The only request included in the instant motions and not addressed on the merits in Sheryll Mizell's prior applications is her prayer for relief from the November 26th order pursuant to CPLR § 5015 (a)(1) through (4). Under those sections, a court may relieve a party from an order upon the following grounds: (1) excusable default, if such motion is made within one year after service of a copy of the judgment or order with written notice of its entry upon the moving party; (2) newly discovered evidence which, if introduced at the trial, would probably have produced a different result; (3) fraud, misrepresentation or other misconduct of an adverse party; or (4) if the court lacked jurisdiction to render the judgment or order.

CPLR § 5015 (a)(1) is not an applicable section of the law for Sheryll Mizell to utilize to challenge the November 26th order. CPLR § 5015(a)(1) contemplates a situation in which an order or judgment is entered on default and a party has not had an opportunity to be heard on the merits. However, Sheryll Mizell submitted written opposition to the plaintiff's motion for summary judgment and order of reference on June 7, 2010. Consequently, the November 26th order, with respect to Sheryll Mizell, was not issued on default (see generally Omega Diagnostic Imaging, P.C. v MVAIC, 30 Misc 3d 143(A) [App Term 2d, 11th, § 13th Jud. Dist. 2011]; M & C Bros., Inc. v Torum, 75 AD3d 869 [3d Dept 2010]).

Sheryll Mizell has also failed to set forth arguments or proffer any evidence that would warrant relief from the November 26th order under CPLR § 5015 (a)(2), (3), or (4). Her argument that the decision was "arbitrary and capricious" is misplaced, because the arbitrary and capricious standard of review is generally utilized by courtswhen evaluating the rationality, or lack thereof, of certain forms of administrative determinations (Halperin v City of New Rochelle, 24 AD3d 768 9 [2d Dept 2005]). Sheryll Mizell's moving papers included challenges to the substantive legal underpinnings of the decision and allegations that the court was not fair and impartial. However, this court is without the authority or is precluded as a matter of law from addressing those issues.

The grounds for relief provided in Ophelia Mizell's cross-motion are inartfully stated, but it appears that she is requesting vacatur of the November 26th order pursuant to CPLR § 5015 (a)(4), or, alternatively, 5015 (a)(1). Ophelia Mizell is also requesting that the court set aside her default in appearing in the action and that the court schedule a hearing to give her an opportunity to establish that the deed, upon which the mortgage is based, is void. [*4]

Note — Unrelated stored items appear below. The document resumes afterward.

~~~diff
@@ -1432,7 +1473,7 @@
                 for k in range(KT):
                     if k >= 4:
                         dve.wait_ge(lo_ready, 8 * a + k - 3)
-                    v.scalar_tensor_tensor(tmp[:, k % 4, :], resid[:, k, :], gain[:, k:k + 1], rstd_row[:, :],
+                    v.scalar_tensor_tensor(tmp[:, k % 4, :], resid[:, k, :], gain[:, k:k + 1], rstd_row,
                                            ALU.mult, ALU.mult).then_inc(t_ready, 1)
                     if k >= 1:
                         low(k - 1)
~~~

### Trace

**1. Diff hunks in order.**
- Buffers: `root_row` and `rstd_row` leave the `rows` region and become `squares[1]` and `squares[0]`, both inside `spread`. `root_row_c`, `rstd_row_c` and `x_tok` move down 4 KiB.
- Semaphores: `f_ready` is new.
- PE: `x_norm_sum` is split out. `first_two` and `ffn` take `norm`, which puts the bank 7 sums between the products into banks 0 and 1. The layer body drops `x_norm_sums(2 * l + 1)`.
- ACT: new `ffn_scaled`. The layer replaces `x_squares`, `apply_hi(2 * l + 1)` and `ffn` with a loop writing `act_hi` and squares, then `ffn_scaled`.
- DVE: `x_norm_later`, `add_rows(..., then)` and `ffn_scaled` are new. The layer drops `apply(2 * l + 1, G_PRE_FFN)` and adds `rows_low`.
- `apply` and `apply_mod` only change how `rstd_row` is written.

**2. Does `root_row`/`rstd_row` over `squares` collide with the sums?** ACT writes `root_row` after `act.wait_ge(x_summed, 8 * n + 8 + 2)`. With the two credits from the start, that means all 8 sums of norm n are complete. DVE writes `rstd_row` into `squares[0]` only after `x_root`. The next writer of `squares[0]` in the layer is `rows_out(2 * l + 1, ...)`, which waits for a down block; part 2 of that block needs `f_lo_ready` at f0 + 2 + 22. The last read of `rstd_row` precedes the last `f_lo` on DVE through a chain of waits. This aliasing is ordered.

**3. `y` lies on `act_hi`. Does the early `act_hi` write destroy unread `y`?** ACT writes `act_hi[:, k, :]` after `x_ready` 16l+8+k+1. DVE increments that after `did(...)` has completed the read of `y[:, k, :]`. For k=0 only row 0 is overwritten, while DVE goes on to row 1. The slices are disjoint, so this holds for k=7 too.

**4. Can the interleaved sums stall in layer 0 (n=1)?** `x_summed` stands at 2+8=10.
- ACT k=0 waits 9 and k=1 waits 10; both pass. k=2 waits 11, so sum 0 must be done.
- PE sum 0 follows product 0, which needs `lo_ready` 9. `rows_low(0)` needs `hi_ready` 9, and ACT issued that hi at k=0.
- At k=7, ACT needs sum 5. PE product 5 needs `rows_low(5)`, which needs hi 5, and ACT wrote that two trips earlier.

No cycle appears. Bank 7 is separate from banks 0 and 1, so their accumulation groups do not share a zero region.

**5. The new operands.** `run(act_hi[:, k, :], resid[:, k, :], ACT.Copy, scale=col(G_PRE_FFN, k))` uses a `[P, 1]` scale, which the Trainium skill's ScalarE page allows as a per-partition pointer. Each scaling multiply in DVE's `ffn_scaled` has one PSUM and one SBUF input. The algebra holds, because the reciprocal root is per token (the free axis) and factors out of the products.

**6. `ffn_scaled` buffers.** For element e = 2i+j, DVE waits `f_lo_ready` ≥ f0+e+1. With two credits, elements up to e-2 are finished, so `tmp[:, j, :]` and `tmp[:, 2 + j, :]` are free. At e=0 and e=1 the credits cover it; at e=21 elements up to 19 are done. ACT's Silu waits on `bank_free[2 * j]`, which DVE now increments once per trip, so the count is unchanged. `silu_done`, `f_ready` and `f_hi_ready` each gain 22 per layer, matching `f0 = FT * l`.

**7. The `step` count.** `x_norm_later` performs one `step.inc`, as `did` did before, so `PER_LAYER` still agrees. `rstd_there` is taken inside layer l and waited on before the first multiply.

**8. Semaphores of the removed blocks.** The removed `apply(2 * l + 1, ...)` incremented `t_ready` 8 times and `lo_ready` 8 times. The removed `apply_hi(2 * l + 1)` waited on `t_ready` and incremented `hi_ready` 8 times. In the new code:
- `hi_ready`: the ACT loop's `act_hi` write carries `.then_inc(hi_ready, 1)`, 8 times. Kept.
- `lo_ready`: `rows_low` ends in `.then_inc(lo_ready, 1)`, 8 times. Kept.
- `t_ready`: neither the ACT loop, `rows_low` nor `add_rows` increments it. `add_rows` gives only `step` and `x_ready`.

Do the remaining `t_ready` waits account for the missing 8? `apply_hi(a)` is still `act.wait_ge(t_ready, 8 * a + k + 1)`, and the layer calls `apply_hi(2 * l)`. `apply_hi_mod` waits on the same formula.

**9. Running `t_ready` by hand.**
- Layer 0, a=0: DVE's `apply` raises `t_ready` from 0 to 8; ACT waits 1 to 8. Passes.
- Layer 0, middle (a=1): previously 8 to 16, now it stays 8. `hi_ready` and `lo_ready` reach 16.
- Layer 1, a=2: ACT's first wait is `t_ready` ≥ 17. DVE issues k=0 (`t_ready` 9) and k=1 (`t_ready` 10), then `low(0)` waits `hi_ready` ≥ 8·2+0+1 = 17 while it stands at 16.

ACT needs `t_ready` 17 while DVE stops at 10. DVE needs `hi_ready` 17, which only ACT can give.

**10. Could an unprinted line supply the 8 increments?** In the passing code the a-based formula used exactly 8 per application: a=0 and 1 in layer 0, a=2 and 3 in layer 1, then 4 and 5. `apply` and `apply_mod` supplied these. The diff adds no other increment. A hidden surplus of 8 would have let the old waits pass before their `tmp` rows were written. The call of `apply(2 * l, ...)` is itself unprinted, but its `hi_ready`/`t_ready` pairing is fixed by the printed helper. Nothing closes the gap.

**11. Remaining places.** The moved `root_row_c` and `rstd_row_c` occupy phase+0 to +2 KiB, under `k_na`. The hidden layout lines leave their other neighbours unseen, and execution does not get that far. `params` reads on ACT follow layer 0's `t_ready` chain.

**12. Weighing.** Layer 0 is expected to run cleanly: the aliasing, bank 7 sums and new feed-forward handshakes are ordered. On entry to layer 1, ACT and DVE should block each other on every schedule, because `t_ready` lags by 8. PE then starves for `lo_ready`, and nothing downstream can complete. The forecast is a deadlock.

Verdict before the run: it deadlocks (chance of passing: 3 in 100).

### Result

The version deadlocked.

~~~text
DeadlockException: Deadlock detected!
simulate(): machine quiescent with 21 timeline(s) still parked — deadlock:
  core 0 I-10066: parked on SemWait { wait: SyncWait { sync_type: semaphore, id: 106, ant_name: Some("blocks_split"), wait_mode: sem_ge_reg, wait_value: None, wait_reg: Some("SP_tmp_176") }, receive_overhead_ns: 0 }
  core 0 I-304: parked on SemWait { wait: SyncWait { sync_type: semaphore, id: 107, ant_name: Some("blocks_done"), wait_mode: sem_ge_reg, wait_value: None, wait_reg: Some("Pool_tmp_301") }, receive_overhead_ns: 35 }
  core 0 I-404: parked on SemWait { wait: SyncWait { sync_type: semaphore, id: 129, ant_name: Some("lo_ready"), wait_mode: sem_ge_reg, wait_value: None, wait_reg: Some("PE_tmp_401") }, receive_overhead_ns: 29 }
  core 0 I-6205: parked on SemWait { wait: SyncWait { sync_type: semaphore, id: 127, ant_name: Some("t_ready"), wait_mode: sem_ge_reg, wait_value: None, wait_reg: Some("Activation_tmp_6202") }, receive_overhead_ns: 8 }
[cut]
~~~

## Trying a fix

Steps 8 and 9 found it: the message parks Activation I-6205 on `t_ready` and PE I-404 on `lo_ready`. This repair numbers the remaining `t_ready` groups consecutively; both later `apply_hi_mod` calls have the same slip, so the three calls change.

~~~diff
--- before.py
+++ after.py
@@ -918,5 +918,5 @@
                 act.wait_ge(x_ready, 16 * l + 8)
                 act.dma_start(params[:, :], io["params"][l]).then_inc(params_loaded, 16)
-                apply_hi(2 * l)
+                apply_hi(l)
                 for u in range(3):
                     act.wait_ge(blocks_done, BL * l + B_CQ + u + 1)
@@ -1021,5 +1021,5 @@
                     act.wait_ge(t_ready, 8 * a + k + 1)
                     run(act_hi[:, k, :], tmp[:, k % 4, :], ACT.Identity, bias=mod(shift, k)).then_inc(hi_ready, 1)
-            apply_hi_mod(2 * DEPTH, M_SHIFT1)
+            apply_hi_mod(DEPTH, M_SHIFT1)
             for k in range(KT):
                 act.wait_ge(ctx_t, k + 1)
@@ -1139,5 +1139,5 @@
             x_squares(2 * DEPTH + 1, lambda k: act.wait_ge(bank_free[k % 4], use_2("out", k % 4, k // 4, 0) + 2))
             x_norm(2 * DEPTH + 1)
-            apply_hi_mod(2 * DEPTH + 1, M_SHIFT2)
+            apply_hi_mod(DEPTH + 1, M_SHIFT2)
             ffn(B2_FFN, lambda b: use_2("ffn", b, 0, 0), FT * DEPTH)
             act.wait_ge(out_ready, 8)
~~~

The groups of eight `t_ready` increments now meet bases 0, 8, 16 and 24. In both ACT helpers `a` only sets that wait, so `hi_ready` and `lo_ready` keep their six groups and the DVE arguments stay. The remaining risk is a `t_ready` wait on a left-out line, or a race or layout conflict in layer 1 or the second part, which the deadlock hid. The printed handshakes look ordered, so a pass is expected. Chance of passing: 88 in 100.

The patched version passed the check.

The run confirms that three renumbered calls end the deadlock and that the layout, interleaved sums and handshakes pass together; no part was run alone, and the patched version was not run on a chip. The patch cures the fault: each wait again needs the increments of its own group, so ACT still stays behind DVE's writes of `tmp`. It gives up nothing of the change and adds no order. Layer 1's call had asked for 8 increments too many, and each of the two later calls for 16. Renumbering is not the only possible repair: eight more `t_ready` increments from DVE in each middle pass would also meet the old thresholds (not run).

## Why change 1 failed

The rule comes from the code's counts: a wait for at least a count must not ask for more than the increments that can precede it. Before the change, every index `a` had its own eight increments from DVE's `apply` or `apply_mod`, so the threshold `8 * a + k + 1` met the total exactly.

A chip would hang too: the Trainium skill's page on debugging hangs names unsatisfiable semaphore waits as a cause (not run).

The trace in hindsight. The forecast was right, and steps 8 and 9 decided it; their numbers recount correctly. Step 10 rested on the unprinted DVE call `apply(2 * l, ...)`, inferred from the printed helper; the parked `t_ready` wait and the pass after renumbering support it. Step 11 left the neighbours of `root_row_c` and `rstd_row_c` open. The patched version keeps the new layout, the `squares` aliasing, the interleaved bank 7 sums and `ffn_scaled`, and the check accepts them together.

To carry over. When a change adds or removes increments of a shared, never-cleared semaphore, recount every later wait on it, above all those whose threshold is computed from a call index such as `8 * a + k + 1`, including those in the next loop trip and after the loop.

CPLR § 5015 (a)(4) provides relief from an order upon a showing that the court was without jurisdiction to render the judgment or order. When the court's jurisdiction is in issue, the plaintiff has the burden of proving by a preponderance of the evidence that personal jurisdiction was acquired over a defendant (Wells Fargo Bank, NA v Chaplin, 65 AD3d 588 [2dDept 2009] citing Bankers Trust Co. of California, N.A. v Tsoukas, 303 AD2d 343, 344 [2d Dept 2003]; Frankel v Schilling, 149 AD2d 657, 659 [2d Dept 1989]). A process server's affidavit of service establishes prima facie proof of the method of service and gives rise to a presumption of proper service (US Consults v APG, Inc., 82 AD3d 753 [2d Dept 2011]; Bank of New York v Segui, 68 AD3d 908 [2d Dept 2009]; Household Fin. Realty Corp. of NY v Brown, 13 AD3d 340 [2d Dept 2004]). The presumption of proper service of process may be rebutted and a plaintiff may be required to establish jurisdiction at a hearing by a preponderance of the evidence when there is a sworn denial containing specific facts showing that a defendant was not served with process (Wells Fargo Bank, NA v Chaplin, 65 AD3d 588 [2dDept 2009]; Mortgage Access Corp. v Webb, 11 AD3d 592 [2d Dept 2004; Bankers Trust Co. of California, N.A. v Tsoukas, 303 AD2d 343, 344 [2d Dept 2003]). A defendant who fails to swear to specific facts that rebut the statements in the process server's affidavit is not entitled to a hearing on the issue of service (Chichester v Alal-Amin Grocery & Halal Meat, 100 AD3d 8210 [2d Dept 2012]; US Bank v Arias, 85 AD3d 1014 [2d Dept 2011]; Countrywide Home Loans Servicing, LP v Albert, 78 AD3d983 [2d Dept 2010]; Scarano v Scarano, 63 AD3d 716 [2d Dept 2009]).

The record reveals that the original caption in the Summons and Complaint did not include defendant Ophelia Mizell by name. Plaintiff inserted the fictitious name, "John Doe," which is generally the procedure used when the mortgagee serves unknown or unnamed individuals entitled to notice in a foreclosure action. Plaintiff's process server, John Medina ("Mr. Medina"), indicated in the notarized affidavit of service that Ophelia Mizell was served by "personal delivery as John Doe" at the mortgaged premises on May 12, 2009 at 12:09 p.m. Mr. Medina described Ophelia Mizell as "over 65 years of age, 100 to 124 lbs, 5-0 to 5-3ft in height, female, grey hair, and black skin." These statements in the affidavit of service give rise to a presumption that Ophelia Mizell was served with process, personally, pursuant to CPLR § 308(1).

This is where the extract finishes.